Why is conventional wisdom wrong? Well, I have two possible explanations. One
has to do with information theory. In a multi-stage event such as a knockout
tournament, it only matters if you make it to the next stage, whether that be
from a 2-0 whitewash or a 3-3 standoff where somebody advances from a sudden-death
game. After each round, the slate is wiped clean and all remaining players start
with the same score. Obviously, that means discarding a considerable amount
of information about how players have been performing. When the whole point
is to identify the strongest player, it seems unwise to discard so much information.
By contrast, in a Swiss tournament, your total score reflects the whole of your
performance in the event. Of course, this "additional information"
has to be balanced against the fact that players face different levels of opposition
in a Swiss tournament, so a score of +2 might sometimes be more impressive than
a score of +4. But there are obviously ways to address that by optimizing the
pairings and/or scoring method, though that lies outside the scope of my analysis...
for now.
To understand my other explanation, consider an alteration to Yasser's proposal.

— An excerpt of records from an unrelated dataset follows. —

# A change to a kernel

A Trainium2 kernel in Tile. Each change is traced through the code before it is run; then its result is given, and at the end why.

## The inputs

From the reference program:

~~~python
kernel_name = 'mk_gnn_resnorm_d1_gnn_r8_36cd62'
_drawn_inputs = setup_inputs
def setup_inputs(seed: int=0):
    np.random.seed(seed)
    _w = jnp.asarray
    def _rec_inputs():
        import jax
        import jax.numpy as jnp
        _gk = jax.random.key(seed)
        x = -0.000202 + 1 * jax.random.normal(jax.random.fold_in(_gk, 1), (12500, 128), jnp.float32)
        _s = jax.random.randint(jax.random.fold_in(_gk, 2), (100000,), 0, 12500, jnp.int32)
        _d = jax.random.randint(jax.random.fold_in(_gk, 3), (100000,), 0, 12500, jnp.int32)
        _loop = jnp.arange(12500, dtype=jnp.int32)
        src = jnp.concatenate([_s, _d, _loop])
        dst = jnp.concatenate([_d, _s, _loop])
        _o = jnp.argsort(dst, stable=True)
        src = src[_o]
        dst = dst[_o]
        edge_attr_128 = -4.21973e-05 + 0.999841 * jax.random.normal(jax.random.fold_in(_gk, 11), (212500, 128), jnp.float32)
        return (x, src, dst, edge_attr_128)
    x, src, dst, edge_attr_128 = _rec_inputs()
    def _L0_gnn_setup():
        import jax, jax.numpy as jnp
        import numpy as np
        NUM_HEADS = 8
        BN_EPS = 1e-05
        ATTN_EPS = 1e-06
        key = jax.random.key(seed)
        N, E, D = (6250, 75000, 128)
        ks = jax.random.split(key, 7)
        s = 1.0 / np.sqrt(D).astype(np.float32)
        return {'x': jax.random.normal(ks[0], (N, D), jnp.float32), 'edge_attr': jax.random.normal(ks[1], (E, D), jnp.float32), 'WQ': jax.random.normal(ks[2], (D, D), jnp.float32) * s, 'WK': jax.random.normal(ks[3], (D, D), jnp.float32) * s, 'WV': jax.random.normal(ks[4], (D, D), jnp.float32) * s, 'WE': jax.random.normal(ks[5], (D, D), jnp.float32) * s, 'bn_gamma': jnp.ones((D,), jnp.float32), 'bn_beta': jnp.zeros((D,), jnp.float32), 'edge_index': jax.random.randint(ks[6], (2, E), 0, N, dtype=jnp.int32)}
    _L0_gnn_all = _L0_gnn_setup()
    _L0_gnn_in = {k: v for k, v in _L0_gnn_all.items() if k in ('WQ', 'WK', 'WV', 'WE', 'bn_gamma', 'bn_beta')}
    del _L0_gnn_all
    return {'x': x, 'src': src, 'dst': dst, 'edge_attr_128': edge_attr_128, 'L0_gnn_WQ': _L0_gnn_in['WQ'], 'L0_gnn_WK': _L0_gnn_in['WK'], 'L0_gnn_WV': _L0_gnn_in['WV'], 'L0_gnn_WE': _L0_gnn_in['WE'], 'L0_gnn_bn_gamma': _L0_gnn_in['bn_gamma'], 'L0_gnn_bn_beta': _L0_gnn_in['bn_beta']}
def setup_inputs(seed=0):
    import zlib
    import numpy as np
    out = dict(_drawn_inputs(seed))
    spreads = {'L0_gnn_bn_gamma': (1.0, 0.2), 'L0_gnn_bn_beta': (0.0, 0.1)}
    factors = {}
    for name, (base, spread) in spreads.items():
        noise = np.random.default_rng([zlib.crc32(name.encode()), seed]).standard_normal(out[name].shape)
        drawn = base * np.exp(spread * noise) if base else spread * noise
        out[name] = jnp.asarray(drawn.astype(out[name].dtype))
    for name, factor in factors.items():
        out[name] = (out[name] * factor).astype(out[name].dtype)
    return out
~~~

Rather than a large Swiss which generates five Candidates, you could instead
have five different simultaneous 16-player knockout tournaments (2-game matches
throughout), where the winner of each knockout tournament becomes a Candidate.
That approach would be good (62%) but not as good as the Swiss approach (67%).
With the knockout approach, you are basically splitting your field into five
subgroups, and deciding to take the single top-performing player from each subgroup.
If the strongest player in the world happens to be playing in the same subgroup
as another player who is almost as strong, then it becomes reasonably likely
(in the knockout approach) that the strongest player would lose a two-game match
to the slightly weaker player. You can't qualify both players and resolve their
differences later in a long match, since you are required to take exactly one
player from each subgroup (i.e., the one who wins each knockout tournament).
The numbers (62% vs. 67%) suggest that it would work much better to have all
of the players intermingled in one big tournament, so the five strongest performances
can advance, independent of who would have been in which subgroup.
However, the Swiss tournament is not some magical solution that should be used
anywhere; it is very easy to use it poorly. The Swiss only works well if the
highest-rated players bypass it and automatically become Candidates. Thus the
Swiss is best viewed as a super-inclusive way to sort through the rabble and
find the rare player who is extremely under-rated (literally) and actually very
strong. If we already know that a player is very strong (the defending champion,
or one of the two top-rated players in the world), it is far better to allow
them to bypass a Swiss where they might potentially lose a couple of games and
fail to qualify. For instance, if you had everyone (including the defending
champion) play in the Swiss, and picked the top eight finishers as your candidates,
then the effectiveness would only be 17%. If you automatically qualified the
defending champion, but the other seven qualifiers had to come from the Swiss,
the effectiveness would only be 53%, barely better than the Dortmund style.
The most important thing is to include at least the highest-rated player automatically,
along with the defending champion. If the two automatic qualifiers are the defending
champion and the (remaining) highest-rated player, the effectiveness jumps up
to 64%. And as we've seen already, if the second-rated player is also allowed
to bypass the qualifier, the effectiveness is a nearly-ideal 67%.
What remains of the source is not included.